Llegados a este punto, dejadme que os haga un inciso para contaros qué ocurre y qué no ocurre en Antes de quitarnos las máscaras. El protagonista parece ser un periodista que dice ser escritor sobre vinos, que se va encontrando, en la abadía de Santa María de Retuerta, con una serie de personajes con los que mantiene diálogos acerca de distintas cuestiones de la vida. Cada uno de ellos lo llevan a una esfera de reflexión, siempre compartiendo alguna copa de vino, visionando de fondo los viñedos, o aspirando el aroma lejano de la uva clamando una inminente vendimia. Estos personajes tienen su importancia (o bien han conocido el éxito o el lujo, o todo ello), la cual esconden tras una identidad inventada por ellos mismos. El protagonista deja que jueguen con dicha identidad, aunque él sabe muy bien quiénes son cada uno. El sonido del cárabo también persigue al protagonista, presagiando un mal augurio. Pues a pesar del tono conversacional que tiene la novela, no deja de vislumbrarse de fondo cierto misterio inquietante. 

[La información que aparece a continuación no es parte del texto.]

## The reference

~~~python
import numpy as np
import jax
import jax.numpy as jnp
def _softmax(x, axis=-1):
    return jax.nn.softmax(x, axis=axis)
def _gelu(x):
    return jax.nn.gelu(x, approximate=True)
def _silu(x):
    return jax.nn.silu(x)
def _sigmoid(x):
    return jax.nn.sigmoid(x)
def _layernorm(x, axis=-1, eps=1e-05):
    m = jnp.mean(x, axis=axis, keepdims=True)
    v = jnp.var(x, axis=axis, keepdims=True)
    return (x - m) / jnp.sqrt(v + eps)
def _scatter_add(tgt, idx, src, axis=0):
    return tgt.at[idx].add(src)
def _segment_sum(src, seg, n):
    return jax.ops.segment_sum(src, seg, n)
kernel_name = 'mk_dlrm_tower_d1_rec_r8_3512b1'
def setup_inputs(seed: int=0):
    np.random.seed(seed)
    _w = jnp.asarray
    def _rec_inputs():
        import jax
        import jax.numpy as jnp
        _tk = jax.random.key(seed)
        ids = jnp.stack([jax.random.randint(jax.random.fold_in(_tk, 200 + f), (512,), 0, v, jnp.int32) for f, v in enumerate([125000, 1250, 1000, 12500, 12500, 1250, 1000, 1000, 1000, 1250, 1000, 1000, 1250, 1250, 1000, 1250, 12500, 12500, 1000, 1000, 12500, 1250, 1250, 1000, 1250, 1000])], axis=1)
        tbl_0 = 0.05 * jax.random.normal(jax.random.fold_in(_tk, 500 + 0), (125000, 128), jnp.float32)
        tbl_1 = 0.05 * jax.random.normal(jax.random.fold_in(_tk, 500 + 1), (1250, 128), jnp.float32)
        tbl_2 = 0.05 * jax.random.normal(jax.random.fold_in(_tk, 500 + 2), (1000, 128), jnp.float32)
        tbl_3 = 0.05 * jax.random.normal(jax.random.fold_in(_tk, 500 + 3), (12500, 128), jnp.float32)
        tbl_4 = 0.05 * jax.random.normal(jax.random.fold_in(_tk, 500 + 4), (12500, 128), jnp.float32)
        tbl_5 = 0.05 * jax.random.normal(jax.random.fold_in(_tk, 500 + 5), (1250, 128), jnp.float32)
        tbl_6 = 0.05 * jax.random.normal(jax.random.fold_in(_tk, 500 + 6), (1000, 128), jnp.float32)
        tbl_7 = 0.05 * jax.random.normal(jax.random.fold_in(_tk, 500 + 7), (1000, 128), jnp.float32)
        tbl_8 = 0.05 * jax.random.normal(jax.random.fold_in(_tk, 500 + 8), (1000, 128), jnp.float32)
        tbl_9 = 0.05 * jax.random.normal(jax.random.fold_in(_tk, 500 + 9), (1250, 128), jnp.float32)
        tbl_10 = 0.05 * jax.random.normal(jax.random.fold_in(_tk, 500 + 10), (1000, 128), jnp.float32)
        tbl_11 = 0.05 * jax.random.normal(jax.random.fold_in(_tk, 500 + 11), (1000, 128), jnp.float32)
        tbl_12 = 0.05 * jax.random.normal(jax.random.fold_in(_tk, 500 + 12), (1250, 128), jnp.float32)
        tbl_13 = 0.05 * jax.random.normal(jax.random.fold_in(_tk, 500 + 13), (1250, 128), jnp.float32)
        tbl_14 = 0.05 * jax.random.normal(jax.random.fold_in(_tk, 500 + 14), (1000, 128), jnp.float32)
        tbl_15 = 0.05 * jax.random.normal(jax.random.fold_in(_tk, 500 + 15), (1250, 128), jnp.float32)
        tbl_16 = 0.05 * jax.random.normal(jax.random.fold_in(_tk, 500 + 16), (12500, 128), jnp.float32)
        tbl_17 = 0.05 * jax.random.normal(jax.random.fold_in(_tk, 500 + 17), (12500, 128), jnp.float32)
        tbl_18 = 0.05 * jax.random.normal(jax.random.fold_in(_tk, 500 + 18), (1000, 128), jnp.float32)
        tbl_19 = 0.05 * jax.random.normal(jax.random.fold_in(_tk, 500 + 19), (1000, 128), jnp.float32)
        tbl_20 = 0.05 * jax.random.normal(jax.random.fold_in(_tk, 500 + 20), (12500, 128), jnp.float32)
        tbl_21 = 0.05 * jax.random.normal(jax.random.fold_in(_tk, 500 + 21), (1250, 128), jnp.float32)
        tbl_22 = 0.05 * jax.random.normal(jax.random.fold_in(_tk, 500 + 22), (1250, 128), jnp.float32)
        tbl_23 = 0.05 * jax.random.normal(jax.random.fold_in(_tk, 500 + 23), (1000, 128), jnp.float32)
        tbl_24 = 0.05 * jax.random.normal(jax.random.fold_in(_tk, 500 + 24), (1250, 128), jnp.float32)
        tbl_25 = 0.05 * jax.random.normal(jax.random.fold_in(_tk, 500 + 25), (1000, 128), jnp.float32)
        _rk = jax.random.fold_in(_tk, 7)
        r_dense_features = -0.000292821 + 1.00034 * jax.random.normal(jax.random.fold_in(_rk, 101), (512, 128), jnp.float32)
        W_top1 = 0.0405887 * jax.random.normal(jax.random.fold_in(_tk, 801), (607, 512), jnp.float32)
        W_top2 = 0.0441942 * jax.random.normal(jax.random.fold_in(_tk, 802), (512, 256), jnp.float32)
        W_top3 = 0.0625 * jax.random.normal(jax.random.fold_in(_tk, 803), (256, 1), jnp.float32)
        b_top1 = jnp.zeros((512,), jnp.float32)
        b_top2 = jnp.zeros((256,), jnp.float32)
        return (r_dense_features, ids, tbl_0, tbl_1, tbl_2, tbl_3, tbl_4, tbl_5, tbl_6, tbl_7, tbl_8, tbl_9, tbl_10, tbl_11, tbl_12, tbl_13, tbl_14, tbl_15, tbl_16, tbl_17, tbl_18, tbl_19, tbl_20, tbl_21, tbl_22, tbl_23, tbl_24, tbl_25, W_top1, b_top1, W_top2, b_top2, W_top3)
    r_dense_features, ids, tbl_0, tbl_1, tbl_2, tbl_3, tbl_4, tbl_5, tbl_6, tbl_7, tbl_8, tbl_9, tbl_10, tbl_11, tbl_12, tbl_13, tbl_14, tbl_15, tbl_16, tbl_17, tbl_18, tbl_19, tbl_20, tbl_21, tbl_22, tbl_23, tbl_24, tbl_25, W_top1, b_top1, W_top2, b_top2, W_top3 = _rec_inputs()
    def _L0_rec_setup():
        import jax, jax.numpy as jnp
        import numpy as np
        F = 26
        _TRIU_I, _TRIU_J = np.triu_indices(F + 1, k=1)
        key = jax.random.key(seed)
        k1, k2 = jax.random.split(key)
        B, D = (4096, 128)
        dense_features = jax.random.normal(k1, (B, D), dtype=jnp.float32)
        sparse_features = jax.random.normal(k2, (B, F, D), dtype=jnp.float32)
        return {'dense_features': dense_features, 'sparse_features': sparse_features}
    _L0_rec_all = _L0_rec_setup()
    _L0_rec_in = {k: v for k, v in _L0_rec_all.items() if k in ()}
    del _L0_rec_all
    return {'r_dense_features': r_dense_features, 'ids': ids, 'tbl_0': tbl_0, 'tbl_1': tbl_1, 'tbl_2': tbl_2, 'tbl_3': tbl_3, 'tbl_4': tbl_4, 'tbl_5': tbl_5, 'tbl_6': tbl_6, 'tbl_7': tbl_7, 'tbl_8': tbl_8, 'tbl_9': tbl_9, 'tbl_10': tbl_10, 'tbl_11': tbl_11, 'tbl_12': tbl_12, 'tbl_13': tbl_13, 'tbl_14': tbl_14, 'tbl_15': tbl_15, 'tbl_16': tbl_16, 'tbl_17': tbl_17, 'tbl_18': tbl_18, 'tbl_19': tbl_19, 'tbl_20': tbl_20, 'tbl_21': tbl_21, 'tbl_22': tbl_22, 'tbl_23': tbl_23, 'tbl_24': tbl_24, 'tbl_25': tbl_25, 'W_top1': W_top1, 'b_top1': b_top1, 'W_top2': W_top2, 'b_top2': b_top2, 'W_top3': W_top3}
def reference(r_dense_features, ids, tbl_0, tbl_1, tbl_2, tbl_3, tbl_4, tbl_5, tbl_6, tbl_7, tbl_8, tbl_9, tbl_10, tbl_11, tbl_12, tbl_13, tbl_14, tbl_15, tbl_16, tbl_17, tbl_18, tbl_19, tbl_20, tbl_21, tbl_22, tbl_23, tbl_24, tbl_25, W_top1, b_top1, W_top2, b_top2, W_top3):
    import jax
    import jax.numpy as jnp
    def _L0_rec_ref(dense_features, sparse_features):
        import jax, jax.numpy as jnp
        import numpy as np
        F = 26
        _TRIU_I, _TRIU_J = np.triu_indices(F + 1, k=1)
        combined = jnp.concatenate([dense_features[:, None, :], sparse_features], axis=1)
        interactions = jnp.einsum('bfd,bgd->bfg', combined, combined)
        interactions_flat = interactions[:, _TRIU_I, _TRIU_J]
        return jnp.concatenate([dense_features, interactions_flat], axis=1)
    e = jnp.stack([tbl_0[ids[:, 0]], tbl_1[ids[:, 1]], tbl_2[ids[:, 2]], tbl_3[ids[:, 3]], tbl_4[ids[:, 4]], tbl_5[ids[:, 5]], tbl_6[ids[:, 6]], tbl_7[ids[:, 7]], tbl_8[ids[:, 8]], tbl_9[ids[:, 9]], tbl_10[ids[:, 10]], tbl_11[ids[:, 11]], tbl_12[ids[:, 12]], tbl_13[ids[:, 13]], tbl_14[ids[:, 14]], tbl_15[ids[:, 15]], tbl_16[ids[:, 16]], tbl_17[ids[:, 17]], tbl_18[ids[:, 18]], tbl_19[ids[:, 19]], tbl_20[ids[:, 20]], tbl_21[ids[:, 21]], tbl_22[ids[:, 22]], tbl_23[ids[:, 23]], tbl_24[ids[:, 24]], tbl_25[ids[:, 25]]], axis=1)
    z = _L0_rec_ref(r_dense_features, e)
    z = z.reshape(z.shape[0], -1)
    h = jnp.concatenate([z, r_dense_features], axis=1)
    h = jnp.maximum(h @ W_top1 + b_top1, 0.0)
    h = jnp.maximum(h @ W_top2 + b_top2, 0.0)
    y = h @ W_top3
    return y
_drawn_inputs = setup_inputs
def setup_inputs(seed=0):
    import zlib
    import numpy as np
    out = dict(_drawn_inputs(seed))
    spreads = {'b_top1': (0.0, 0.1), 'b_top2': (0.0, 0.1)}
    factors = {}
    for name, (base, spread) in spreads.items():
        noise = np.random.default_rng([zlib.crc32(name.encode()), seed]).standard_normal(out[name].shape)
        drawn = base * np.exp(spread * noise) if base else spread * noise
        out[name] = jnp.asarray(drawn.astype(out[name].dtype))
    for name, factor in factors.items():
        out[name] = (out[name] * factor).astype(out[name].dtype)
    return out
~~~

Os decía que el vino, digo la novela, es armoniosa y con carácter. Si seguimos catando sus bondades, también diremos que es carnosa. Antes, en las catas de vinos, se solía decir que se «mascaba la uva» cuando un caldo tenía sustancia, consistencia. Creo que en la novela ocurre igual, pues podemos hincarle el diente. Es firme porque impresiona. A pesar de que en la novela se habla mucho del envejecimiento, Arturo San Agustín ha creado un texto vigoroso, algo que recuerda más a la juventud. Con el tiempo, todo se dulcifica, pero no he visto nada de esta dulzura en una obra que habla del paso del tiempo, de la vejez y de la muerte. Creo que en el libro predomina el vigor de la vida.

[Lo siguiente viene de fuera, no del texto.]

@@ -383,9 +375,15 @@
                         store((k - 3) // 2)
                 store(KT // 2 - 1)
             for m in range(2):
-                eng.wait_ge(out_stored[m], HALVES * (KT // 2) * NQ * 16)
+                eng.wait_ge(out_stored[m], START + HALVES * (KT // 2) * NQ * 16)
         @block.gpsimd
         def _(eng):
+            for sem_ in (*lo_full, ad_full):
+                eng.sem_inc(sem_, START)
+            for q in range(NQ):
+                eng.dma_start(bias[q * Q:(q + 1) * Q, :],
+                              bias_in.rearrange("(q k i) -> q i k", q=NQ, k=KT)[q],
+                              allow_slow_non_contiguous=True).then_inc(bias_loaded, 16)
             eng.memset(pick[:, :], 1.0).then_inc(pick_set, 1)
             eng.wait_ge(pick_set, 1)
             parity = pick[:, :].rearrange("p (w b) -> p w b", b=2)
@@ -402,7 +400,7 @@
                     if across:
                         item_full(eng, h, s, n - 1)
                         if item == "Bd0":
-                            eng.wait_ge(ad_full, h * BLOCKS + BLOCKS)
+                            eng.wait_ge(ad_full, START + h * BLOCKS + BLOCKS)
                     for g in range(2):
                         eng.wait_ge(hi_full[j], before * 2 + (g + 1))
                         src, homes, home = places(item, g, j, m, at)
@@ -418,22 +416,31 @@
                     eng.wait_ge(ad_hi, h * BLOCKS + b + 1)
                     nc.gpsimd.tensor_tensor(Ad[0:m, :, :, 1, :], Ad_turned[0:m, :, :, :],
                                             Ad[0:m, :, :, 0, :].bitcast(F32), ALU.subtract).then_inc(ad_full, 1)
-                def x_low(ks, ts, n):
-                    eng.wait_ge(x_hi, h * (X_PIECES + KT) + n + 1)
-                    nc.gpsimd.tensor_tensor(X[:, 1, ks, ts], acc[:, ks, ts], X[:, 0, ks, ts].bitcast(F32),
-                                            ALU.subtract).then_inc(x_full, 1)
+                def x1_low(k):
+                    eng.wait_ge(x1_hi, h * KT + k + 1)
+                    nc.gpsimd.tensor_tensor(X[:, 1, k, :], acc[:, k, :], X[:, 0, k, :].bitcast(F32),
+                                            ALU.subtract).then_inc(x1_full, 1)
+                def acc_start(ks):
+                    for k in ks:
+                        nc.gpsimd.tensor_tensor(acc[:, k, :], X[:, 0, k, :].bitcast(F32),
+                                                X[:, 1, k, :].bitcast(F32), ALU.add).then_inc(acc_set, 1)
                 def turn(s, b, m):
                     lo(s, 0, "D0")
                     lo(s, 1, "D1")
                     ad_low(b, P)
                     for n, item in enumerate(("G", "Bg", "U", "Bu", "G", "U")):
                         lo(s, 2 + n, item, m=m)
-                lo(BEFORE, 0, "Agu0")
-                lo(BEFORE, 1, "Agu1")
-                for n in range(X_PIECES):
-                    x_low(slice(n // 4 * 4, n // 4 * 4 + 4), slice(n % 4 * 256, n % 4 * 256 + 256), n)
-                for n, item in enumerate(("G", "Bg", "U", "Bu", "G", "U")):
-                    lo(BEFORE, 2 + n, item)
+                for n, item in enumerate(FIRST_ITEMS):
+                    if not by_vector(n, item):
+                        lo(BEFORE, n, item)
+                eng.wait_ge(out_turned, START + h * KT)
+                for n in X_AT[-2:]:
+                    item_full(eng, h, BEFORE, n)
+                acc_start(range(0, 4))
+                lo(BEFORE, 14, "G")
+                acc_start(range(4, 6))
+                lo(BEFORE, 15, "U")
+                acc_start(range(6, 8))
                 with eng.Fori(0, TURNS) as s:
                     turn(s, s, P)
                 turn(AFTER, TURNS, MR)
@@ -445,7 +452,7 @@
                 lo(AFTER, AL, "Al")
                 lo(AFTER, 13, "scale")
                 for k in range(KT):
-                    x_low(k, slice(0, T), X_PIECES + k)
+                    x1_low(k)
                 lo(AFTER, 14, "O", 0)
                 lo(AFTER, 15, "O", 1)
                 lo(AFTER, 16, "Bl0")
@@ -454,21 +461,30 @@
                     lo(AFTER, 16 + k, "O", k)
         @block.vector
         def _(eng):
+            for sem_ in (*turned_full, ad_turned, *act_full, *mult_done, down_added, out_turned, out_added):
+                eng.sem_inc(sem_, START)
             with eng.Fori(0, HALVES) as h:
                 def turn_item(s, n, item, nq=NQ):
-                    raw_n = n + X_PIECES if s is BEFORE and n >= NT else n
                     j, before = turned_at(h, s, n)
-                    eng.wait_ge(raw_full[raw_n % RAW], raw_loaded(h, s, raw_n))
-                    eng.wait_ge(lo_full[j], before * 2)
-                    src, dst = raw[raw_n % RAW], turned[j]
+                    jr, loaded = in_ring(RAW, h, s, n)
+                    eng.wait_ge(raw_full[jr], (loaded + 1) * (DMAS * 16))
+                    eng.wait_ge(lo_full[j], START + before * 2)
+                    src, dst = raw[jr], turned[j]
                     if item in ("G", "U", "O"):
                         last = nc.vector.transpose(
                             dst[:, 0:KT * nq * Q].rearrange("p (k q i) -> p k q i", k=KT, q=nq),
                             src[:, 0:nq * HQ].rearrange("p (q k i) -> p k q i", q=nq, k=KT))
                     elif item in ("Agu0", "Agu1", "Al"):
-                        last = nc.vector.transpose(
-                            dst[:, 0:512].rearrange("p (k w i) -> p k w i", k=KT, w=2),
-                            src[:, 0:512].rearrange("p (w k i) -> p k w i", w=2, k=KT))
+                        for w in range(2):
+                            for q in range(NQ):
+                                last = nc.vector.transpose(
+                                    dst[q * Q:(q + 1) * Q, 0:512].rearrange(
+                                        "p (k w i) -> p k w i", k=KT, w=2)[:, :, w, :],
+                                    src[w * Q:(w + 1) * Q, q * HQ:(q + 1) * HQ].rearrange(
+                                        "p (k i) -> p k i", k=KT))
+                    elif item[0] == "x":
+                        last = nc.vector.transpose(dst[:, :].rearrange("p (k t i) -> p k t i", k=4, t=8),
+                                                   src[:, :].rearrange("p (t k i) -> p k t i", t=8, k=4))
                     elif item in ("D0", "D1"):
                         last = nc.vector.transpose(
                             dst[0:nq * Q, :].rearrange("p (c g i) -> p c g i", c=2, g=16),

Y en esta vida, en este libro, encontramos también algún hollejo (piel delgada que recubre la uva). Verdades que se convierten en pellejos que no esperabas tragar, pero lo lees y los tragas, aunque tú creías que el vino estaría filtrado. 

No he dicho realmente nada de la novela, porque tiene mucho más jugo. Algún personaje de la misma podría tacharme de intelectual vacua, o de crítica charlatana, porque, en verdad, lo que inspira cualquier libro se podría resolver en una frase: una frase que diga lo que la lectura ha supuesto para ti, sin recurrir a tecnicismos o análisis profundos. Algo así como: 

«Tienes que leer esto, porque hablan y beben vino, como haría el abuelo si volviese a Santa María de Retuerta». 

Así que podéis leer toda mi reseña, o quedaros con esta última frase.

Me abstengo de hablar sobre el final, porque me ha mantenido obsesionada con encontrarle un significado correcto, y al final me he rendido. Si algo se disfruta, no dejemos que la lógica lo destroce.